Missed the lecture? Watch it here.
About the Visitorship
The Malim Harding Visitorship in Political Science & Economics was endowed in 1987 by the late C. Malim Harding, first Chair of Governing Council, to invite distinguished scholars to U of T with a special focus on current issues in public policy. Among those in attendance it was a particular pleasure to welcome Harding’s son Victor and daughter Debbie, who have always been staunch supporters of this annual event that is hosted on alternate occasions by the Department of Economics and the Department of Political Science.
The Berkowitz Lecture
March 2018 – with thanks to Yuan Yuan Jin for her contribution to this article.
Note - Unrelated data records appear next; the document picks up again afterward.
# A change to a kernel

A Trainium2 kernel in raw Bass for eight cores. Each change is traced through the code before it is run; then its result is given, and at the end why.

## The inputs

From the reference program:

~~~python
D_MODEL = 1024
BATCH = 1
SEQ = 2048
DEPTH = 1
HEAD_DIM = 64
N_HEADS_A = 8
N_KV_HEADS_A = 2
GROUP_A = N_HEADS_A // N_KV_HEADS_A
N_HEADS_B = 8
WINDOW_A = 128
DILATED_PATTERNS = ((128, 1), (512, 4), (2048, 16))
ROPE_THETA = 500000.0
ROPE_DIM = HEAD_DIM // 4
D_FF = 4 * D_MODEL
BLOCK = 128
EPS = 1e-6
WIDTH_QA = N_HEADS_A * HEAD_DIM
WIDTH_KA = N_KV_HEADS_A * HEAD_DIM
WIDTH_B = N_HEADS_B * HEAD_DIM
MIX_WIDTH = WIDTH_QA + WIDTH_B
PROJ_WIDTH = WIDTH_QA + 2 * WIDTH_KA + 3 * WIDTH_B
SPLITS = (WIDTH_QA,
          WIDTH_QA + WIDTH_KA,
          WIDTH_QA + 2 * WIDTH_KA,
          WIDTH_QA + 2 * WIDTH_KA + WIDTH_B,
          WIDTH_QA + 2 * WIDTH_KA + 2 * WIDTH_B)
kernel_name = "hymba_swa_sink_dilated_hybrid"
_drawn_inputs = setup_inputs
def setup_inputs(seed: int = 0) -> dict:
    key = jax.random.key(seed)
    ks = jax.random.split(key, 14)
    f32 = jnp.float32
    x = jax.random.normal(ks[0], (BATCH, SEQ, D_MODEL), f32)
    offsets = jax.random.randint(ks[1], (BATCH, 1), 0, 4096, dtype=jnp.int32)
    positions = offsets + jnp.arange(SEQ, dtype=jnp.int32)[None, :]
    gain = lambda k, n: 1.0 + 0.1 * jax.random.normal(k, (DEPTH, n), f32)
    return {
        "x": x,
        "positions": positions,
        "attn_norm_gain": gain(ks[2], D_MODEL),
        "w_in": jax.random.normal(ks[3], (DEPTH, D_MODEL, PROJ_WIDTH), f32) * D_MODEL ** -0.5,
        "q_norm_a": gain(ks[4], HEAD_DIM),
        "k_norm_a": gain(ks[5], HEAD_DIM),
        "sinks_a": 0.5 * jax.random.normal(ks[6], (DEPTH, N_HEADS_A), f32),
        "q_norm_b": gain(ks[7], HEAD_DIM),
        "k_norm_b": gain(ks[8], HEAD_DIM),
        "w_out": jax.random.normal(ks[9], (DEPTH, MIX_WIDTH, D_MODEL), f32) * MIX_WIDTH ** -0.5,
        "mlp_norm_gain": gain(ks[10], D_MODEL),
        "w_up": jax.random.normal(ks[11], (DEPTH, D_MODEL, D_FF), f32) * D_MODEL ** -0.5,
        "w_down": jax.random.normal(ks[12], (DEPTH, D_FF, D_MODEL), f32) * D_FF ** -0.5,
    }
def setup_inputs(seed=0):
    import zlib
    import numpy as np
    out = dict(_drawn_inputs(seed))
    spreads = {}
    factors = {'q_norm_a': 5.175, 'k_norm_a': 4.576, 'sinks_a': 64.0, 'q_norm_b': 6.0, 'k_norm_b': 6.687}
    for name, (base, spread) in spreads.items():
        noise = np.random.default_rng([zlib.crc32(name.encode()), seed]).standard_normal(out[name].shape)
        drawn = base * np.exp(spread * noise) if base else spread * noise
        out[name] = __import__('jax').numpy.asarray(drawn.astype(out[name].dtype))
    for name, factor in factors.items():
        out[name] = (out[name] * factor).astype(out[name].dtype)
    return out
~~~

The 2018 Berkowitz Lecture, “10 Years Later: Seven Lessons in Crisis Management from 2008”, was delivered by Professor Tiff Macklem, Dean of the Rotman School of Management. This annual lecture is presented by the Master of Financial Economics (MFE) program, in memory of Michael Berkowitz, former chair of the Department of Economics and founder of the MFE program.
In his presentation, Macklem observed that crises – such as VW’s faked diesel tests, Wells Fargo’s creation of two million fraudulent accounts, and the SEC trading systems breach – are happening with increasing frequency, even if they are not of the magnitude of the global financial crisis of 2008.
What is needed, he argued, is a move from crisis management to crisis leadership. Making a distinction between exogenous crises (typically natural disasters, unpreventable but which can be prepared for) and endogenous crises (man-made, preventable, start small and escalate with poor crisis management), Macklem focused on the latter, noting that situations continue to deteriorate because they are managed poorly.
He provided an overview of the events that prompted the systemic crisis of 2008 – the preceding solvency crisis of the Bear Stearns investment bank and including the nationalization of Fanny Mae and Freddie Mac, Lehman Brothers’ bankruptcy, the collapse of Iceland’s financial system and bank bailouts across Europe.
Macklem went on to propose what he described as “the 7Cs for crisis leadership”: 1. Contemplate further calamities; 2. Put in place contingency plans; 3. Calibrate to crush – aim to crush the crisis not merely to contain it; 4. Cooperate and coordinate – countries acting together looks less like a problem and hence is more reassuring; 5. Communicate – in good time and often, acknowledge seriousness; 6. Restoring confidence is essential; 7. Build better and more robust business culture – crisis is when this matters the most.
Crises go well beyond finance, Macklem noted, with effects that extend into health, security and food safety, for example, and with the potential to also create disruptions to the financial technologies on which we increasingly rely. He called for a focus on crisis prevention, while acknowledging that even with inspired efforts in prevention, financial crises will continue to occur – and thus investment in crisis leadership is vital as we occupy an increasingly complex, interconnected and interdependent world.